In den 1870er Jahren hatte der Sarpinka-Handel in immer größerem Maße unter der Konkurrenz maschinell produzierter Stoffe zu leiden, die einen Preisverfall nach sich zog und sowohl die Produktionszahlen als auch die Gewinne der Weber massiv absinken ließ. In den 1880er Jahren überlebten nur dreißig von ursprünglich achtzig Sarpinka-Webereien. Die Gesamtproduktion ging um 43–45% zurück. Die von den Wolgadeutschen produzierten Sarpinka-Stoffe konnten weder mit den von Morosow und anderen russischen Industriellen in ihren Großfabriken produzierten Stoffen noch mit der billigen englischen Importware konkurrieren.

Nachdem es schließlich doch noch gelungen war, den Verfall der Sarpinka-Produktion zu stoppen, kam es in den 1890er Jahren erneut zu einem Aufschwung.

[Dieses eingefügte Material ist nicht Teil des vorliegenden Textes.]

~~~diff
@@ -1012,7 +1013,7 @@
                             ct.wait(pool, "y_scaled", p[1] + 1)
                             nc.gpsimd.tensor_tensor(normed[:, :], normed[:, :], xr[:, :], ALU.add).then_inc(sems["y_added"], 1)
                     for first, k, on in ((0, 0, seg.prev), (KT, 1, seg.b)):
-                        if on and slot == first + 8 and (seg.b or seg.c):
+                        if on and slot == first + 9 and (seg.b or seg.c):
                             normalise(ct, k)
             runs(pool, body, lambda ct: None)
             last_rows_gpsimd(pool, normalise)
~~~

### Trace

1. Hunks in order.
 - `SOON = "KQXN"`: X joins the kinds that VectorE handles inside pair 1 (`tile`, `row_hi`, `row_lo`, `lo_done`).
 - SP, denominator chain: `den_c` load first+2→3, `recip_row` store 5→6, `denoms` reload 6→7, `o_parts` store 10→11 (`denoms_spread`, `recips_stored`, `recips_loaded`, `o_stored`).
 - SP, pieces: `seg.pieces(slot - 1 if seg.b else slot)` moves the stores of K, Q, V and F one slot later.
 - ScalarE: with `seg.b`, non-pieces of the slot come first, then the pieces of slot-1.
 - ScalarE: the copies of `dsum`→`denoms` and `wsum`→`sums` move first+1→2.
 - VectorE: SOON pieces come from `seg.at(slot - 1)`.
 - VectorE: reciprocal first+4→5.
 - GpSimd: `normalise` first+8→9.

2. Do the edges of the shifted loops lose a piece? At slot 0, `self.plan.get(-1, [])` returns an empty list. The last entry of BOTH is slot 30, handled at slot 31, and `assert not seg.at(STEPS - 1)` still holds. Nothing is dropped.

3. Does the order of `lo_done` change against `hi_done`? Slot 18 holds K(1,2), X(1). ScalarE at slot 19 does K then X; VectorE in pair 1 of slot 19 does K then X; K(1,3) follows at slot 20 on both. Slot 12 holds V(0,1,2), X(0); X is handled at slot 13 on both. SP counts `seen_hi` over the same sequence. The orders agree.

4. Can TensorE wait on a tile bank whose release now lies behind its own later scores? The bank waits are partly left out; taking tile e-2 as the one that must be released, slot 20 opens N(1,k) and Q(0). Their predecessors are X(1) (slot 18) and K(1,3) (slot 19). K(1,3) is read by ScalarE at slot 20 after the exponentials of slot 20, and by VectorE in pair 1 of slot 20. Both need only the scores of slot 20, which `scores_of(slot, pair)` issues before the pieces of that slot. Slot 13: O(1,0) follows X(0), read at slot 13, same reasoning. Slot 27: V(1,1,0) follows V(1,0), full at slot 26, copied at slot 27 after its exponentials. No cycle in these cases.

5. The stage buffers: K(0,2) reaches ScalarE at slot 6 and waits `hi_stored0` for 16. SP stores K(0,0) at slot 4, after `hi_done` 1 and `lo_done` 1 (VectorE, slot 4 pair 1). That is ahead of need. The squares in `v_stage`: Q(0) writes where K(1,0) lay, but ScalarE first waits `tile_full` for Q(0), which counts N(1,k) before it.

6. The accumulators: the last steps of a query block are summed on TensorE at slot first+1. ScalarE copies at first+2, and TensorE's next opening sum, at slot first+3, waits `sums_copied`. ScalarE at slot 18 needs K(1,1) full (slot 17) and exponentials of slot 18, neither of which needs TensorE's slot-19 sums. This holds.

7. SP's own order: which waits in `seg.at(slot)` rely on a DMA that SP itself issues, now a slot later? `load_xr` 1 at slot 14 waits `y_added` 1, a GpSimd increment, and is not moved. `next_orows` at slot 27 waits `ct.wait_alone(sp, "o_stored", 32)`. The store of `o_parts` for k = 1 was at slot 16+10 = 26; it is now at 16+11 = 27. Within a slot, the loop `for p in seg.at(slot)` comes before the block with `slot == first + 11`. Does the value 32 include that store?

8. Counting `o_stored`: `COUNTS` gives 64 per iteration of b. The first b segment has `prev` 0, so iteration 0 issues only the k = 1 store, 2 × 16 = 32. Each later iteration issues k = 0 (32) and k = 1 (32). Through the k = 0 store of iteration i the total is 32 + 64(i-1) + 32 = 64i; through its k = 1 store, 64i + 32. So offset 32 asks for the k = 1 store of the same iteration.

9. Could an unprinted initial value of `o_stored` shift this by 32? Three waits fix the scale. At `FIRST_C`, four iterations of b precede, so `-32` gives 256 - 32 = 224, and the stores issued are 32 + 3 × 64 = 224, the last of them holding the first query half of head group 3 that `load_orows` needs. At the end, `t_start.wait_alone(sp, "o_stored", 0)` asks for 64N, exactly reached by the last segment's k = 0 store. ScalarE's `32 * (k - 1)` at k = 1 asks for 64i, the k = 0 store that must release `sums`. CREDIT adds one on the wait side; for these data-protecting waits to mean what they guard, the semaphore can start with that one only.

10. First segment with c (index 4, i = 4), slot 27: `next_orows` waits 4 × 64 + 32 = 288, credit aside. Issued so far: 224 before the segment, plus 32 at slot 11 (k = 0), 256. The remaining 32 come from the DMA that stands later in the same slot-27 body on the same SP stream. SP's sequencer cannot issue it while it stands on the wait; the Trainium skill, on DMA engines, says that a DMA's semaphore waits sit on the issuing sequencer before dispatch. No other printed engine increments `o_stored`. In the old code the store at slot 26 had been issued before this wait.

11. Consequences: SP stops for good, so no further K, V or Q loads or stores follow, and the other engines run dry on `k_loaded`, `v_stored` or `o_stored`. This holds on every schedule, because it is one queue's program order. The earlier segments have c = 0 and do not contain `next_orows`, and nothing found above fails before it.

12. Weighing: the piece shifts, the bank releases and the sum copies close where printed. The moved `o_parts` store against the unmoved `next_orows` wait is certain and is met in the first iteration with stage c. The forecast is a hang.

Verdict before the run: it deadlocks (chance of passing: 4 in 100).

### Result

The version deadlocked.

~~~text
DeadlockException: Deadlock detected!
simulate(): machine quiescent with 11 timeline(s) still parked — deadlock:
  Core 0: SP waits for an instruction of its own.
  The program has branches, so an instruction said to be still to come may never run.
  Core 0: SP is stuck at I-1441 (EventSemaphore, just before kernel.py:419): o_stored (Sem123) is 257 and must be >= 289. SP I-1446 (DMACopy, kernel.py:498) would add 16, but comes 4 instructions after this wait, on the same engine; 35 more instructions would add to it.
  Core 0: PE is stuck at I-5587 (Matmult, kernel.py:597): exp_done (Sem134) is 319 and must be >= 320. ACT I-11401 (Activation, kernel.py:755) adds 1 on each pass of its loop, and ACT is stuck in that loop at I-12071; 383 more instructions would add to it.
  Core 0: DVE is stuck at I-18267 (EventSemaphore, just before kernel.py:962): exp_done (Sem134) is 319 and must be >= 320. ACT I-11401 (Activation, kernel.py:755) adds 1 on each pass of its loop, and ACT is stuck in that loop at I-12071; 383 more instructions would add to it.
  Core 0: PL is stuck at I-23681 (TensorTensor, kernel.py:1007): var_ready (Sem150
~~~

Da es in den deutschen Kolonien an Arbeitskräften mangelte, gingen die Fabrikanten auch in die russischen Dörfer, um die dort lebenden Bauern mit Webstühlen auszustatten und anzulernen, was insbesondere nach den Missernten des Jahres 1898 auf einige Resonanz traf. Ende des 19. Jahrhunderts fand die Sarpinka-Produktion auch in den jenseits der Wolga gelegenen Kolonien Verbreitung. Anfang des 20. Jahrhunderts war die Sarpinka-Produktion das wichtigste Gewerbe in der Region und blieb sogar weitgehend von der Krise der Jahre 1900–1903 verschont. Tatsächlich konnten die im Gouvernement Saratow ansässigen Sarpinka-Produzenten nicht nur Rückgänge vermeiden, sondern ihren Warenausstoß sogar noch ausweiten.

Ein voll ausgestatteter Webstuhl kostete laut „Untersuchung des handwerklichen Gewerbes im Gouvernement Saratow“ 21 Rubel, von denen zehn Rubel auf den Webstuhl selbst und elf Rubel auf alle sonstige Ausstattung entfielen. Andere Quellen nennen einen Preis von 13–15 Rubeln. Die gesamten Anschaffungskosten mussten die Weber selbst tragen. 30% des Gewinns wurden von den Unternehmern einbehalten. Das Durchschnittseinkommen eines Webers lag im Gouvernement Saratow deutlich über dem in anderen Regionen des Russischen Reiches üblichen Durchschnitt, wo insbesondere die für ein  Verteilungskontor arbeitenden Weber nur 63% des im Gouvernement Saratow üblichen Lohns erhielten. In den Jahren 1910–1911 waren 12.626 Personen im Sarpinka-Gewerbe beschäftigt. Am Vorabend des Ersten Weltkriegs stieg die Zahl der Verteilungskontore auf 64. 1918 waren etwa 15.000 Personen in derSarpinka-Produktion tätig. Nach der Oktoberrevolution wurde die Sarpinka-Produktion industriell betrieben und war in den Hauptproduktionszentren Balzer (Goly Karamysch) Frank (Medwedizkoje) und Kratzke (Potschinnaja) konzentriert.